According to court documents filed on July 20th, many of the $78.2 billion worth of claims seek damages for fraud, misrepresentation and other non-contractual causes, which require resolution before payouts can be distributed.
Instead of resolving the issues, the parties agreed, subject to the court’s approval, to increase the amount that claimants would receive to cover the alleged damages.
“Unless and until those claims are resolved, the Debtors would have to ‘hold back’ distributions to creditors that could otherwise be paid out under the Plan. If the Settlement is approved, it will provide each Account Holder that does not opt out of the Settlement with a 5% increase of their Account Holder Claims (other than Custody Claims)…
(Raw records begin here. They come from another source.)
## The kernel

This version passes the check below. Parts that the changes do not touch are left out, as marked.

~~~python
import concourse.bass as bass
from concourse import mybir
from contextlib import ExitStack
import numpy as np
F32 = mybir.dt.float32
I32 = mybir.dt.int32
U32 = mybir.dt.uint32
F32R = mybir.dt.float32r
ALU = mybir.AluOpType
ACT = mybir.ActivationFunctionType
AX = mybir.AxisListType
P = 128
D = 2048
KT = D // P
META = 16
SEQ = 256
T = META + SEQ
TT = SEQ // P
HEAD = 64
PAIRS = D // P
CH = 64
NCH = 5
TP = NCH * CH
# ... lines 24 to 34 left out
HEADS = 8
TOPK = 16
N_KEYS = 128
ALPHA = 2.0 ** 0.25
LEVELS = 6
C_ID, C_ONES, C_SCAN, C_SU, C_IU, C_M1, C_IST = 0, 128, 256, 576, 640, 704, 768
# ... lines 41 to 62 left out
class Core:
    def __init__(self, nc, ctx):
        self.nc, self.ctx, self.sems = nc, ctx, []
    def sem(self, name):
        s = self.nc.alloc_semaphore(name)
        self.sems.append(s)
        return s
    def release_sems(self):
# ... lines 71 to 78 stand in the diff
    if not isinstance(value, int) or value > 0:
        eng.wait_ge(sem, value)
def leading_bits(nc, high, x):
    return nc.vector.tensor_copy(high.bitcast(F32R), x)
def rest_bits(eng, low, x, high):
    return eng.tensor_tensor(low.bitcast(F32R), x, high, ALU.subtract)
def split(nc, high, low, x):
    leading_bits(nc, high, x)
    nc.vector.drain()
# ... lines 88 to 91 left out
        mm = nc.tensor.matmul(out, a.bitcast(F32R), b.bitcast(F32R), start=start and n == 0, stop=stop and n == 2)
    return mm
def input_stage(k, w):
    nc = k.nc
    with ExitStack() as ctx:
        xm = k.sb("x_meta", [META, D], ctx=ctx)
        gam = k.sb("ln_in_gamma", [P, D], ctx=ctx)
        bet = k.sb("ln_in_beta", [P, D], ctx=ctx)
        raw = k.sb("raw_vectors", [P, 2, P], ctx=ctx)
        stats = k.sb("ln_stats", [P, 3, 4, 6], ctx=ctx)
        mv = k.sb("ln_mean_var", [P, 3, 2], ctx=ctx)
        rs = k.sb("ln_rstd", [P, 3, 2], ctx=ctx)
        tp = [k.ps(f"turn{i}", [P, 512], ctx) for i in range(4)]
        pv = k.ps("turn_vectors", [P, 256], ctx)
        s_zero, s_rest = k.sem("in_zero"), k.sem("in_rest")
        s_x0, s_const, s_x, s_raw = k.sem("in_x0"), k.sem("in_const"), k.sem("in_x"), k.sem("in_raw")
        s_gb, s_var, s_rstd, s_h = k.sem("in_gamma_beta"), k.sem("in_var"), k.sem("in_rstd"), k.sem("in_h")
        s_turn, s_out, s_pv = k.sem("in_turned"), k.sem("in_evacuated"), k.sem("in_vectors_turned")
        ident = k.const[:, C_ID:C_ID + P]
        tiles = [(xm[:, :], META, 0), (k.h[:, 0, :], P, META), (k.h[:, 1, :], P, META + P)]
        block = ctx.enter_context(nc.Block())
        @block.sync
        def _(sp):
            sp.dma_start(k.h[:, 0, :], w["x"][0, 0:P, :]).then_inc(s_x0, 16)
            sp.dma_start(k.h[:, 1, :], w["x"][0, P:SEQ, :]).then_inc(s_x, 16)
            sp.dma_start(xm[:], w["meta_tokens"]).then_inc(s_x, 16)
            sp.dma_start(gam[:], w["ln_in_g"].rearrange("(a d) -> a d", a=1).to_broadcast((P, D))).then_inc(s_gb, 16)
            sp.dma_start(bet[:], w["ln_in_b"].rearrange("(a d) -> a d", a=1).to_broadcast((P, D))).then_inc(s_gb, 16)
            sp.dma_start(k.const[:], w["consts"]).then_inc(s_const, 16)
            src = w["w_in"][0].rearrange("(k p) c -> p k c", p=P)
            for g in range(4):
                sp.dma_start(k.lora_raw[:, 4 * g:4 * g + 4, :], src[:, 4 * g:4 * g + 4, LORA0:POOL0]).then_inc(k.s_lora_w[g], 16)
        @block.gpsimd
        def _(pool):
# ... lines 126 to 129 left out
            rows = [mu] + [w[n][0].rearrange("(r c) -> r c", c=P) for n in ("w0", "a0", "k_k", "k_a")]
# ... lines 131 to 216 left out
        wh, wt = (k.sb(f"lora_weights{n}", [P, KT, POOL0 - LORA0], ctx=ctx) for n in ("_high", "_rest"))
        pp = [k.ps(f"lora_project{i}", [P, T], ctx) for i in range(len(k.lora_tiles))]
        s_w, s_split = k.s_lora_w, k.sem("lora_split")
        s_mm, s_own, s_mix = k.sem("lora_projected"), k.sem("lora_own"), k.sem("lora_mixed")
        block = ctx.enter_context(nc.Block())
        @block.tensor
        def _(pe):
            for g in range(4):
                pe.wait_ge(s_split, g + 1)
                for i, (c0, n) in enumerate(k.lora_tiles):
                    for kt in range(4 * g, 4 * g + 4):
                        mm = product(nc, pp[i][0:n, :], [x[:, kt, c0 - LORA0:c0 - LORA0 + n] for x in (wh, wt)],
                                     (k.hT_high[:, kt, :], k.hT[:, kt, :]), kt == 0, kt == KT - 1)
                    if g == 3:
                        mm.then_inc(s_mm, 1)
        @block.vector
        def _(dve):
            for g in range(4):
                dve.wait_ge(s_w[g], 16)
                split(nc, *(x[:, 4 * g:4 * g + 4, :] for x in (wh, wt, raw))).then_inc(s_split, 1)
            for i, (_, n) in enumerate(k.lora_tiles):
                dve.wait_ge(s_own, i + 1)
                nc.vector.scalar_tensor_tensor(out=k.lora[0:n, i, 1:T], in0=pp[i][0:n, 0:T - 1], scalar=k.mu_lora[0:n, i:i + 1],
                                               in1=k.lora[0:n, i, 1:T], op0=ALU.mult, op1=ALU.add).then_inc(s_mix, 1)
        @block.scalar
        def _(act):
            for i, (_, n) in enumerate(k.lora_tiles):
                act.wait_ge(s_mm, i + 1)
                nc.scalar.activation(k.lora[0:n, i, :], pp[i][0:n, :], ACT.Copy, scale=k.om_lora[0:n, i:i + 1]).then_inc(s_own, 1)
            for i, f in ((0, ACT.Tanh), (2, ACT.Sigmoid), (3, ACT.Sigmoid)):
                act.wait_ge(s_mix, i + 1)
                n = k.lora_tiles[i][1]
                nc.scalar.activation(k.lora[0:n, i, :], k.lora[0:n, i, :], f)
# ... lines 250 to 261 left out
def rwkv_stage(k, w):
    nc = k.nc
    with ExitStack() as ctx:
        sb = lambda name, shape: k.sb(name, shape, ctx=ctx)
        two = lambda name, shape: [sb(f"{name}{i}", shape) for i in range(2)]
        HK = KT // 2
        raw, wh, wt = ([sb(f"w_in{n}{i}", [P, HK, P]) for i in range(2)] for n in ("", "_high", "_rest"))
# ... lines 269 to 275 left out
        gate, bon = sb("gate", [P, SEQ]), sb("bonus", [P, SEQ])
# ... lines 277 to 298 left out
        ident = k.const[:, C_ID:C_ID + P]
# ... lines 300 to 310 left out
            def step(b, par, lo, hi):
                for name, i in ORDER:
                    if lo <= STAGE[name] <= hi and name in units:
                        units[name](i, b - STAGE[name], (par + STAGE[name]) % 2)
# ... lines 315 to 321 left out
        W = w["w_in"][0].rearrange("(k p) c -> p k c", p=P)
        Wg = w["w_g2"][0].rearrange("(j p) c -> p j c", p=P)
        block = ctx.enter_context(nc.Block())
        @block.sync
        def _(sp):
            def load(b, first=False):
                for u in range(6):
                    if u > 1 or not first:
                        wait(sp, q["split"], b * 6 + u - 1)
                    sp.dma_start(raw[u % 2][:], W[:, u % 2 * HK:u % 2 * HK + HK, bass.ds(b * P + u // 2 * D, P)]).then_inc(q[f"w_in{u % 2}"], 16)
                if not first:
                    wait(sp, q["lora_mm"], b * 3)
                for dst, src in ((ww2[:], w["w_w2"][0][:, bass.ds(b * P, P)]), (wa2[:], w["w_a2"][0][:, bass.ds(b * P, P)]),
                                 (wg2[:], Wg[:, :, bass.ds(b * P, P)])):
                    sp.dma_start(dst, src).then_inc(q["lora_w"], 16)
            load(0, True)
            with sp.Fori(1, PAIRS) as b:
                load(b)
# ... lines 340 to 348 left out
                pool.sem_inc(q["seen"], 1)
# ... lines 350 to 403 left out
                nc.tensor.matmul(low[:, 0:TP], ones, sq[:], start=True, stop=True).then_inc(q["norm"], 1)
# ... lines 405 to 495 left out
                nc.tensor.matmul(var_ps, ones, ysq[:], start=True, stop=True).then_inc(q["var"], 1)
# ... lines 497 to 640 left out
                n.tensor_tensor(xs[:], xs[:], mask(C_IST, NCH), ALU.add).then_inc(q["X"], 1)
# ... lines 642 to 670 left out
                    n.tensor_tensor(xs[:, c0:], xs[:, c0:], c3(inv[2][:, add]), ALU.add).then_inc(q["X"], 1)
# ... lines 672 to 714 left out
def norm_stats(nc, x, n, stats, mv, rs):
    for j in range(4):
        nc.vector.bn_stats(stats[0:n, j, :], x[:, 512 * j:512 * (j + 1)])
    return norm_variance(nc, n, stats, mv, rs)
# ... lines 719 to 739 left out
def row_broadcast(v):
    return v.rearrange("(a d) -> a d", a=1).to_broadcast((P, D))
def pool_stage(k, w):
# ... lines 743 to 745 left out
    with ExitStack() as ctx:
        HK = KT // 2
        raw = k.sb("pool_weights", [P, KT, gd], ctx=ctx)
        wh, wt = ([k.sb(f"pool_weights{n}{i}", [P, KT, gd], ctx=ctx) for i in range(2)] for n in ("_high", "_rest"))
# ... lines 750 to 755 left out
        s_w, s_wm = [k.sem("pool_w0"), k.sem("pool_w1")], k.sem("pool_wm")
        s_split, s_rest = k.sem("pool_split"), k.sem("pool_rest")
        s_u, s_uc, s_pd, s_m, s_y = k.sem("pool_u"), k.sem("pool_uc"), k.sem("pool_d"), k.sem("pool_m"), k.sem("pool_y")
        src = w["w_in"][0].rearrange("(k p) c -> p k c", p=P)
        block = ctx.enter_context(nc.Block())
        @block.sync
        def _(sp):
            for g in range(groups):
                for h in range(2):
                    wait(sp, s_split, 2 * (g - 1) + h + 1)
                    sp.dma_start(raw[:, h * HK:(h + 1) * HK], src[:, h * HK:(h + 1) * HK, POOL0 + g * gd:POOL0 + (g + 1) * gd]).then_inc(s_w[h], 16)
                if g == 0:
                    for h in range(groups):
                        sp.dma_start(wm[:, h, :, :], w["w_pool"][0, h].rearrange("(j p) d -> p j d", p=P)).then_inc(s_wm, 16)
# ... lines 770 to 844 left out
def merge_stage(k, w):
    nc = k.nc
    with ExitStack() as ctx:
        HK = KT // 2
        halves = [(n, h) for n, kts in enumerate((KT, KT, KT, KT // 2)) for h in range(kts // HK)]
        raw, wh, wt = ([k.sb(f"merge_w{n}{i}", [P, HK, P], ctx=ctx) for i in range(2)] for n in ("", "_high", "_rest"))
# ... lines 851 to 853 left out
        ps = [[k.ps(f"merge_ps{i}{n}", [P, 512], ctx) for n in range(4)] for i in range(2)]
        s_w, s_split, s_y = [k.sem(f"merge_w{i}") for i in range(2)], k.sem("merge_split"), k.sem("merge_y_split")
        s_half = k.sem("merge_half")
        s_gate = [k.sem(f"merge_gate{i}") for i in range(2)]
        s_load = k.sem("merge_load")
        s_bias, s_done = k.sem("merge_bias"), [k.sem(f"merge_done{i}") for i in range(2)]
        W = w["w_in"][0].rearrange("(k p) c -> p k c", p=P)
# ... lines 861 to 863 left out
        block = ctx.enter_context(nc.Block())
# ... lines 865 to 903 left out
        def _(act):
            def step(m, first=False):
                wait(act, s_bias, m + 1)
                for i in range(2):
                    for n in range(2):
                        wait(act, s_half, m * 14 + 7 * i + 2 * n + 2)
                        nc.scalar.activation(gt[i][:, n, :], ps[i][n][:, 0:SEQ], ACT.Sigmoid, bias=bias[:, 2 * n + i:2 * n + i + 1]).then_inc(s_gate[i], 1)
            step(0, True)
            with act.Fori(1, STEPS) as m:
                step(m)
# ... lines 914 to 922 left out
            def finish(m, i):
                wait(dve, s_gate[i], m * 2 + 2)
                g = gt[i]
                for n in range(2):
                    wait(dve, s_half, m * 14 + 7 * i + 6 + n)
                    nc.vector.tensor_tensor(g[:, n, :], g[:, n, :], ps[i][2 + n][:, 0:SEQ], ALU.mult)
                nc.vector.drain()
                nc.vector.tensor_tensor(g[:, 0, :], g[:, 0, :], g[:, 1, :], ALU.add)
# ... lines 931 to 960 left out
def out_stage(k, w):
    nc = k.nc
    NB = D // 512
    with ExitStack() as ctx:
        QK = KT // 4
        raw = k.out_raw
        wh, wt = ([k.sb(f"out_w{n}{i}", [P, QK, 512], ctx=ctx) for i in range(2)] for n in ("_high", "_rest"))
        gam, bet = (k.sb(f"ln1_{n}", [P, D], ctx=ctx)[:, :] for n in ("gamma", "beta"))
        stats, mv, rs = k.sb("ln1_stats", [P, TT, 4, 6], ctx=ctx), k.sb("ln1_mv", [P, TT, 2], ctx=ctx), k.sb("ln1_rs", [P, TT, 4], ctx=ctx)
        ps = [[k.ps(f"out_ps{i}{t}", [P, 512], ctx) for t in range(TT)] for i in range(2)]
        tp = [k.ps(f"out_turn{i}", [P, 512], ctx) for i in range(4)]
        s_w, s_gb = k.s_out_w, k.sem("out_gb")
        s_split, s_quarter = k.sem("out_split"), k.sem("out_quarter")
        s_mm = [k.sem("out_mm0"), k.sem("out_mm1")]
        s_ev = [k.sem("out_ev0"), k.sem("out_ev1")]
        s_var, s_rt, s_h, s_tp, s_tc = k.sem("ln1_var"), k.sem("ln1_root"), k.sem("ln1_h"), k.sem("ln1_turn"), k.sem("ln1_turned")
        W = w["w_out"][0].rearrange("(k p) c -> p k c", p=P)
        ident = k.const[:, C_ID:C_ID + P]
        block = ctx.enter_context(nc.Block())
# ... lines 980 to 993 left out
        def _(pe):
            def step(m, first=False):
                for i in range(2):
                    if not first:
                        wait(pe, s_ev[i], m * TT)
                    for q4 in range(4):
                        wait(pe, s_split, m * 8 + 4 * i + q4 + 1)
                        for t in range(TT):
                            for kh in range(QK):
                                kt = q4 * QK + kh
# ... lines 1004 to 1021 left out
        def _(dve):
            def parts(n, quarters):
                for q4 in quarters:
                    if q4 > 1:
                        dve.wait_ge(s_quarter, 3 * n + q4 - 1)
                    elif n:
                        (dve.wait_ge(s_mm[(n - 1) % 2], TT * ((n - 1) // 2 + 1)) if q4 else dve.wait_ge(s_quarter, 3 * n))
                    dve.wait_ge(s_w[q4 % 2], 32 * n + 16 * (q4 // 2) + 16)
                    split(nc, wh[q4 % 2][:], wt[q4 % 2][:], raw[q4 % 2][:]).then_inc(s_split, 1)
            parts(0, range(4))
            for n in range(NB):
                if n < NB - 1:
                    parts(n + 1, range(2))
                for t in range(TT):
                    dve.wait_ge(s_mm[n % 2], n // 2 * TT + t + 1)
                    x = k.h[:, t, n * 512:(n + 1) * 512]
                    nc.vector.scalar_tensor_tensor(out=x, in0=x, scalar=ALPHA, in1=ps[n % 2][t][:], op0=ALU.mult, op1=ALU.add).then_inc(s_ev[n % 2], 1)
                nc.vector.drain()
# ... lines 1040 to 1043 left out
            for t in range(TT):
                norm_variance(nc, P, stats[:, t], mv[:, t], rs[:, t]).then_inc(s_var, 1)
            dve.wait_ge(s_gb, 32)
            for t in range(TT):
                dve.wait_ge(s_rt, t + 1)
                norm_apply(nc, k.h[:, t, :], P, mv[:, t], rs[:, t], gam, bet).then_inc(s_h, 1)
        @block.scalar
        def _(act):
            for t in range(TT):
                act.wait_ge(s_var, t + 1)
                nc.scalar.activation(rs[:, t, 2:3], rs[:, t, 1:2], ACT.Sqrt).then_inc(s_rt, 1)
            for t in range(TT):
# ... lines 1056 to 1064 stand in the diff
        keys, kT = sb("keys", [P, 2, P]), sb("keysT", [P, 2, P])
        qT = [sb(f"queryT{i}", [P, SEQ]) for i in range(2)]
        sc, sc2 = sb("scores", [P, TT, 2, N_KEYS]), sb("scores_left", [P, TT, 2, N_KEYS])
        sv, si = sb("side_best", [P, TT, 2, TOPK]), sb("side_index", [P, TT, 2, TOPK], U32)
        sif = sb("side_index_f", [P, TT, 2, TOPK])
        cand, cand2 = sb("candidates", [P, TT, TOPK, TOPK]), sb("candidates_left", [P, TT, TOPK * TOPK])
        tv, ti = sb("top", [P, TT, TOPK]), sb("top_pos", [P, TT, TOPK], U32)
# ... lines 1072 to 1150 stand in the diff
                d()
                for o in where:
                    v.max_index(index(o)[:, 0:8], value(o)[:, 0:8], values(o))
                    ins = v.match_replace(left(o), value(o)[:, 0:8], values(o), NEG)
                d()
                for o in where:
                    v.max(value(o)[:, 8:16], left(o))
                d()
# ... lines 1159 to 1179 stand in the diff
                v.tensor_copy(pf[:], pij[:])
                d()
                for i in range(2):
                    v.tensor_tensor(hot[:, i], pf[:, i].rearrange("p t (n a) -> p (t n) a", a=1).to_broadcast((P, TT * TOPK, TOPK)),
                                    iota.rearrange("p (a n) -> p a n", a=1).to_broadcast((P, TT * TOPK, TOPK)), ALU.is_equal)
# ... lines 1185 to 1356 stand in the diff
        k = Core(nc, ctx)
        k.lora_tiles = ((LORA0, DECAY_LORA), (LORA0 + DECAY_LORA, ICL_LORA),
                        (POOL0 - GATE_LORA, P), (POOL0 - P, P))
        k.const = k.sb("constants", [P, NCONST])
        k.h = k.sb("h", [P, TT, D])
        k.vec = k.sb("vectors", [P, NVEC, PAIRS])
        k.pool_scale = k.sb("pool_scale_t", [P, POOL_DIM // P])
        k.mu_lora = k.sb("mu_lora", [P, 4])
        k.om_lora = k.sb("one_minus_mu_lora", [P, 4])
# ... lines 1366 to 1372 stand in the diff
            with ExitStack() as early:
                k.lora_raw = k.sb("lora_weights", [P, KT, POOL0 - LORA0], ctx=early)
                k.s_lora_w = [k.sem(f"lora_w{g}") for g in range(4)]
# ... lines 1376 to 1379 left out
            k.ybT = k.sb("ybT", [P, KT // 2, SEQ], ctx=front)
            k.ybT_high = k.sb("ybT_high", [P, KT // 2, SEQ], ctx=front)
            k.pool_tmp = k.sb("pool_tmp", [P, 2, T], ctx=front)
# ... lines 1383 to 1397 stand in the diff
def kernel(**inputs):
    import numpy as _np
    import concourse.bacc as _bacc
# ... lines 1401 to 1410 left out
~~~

A fully litigated resolution of all of the non-contractual claims that have been asserted against the Debtors would be a long and costly endeavor that would significantly delay distributions and may not ultimately lead to any change in recoveries.”
The crypto lender, which promised high yields to customers for depositing their coins, froze customer withdrawals in June of 2022 citing extreme market conditions. It filed for bankruptcy the following month.
Its founder, Alex Mashinsky, was arrested earlier this month and is facing a slew of charges including securities, commodities and wire fraud.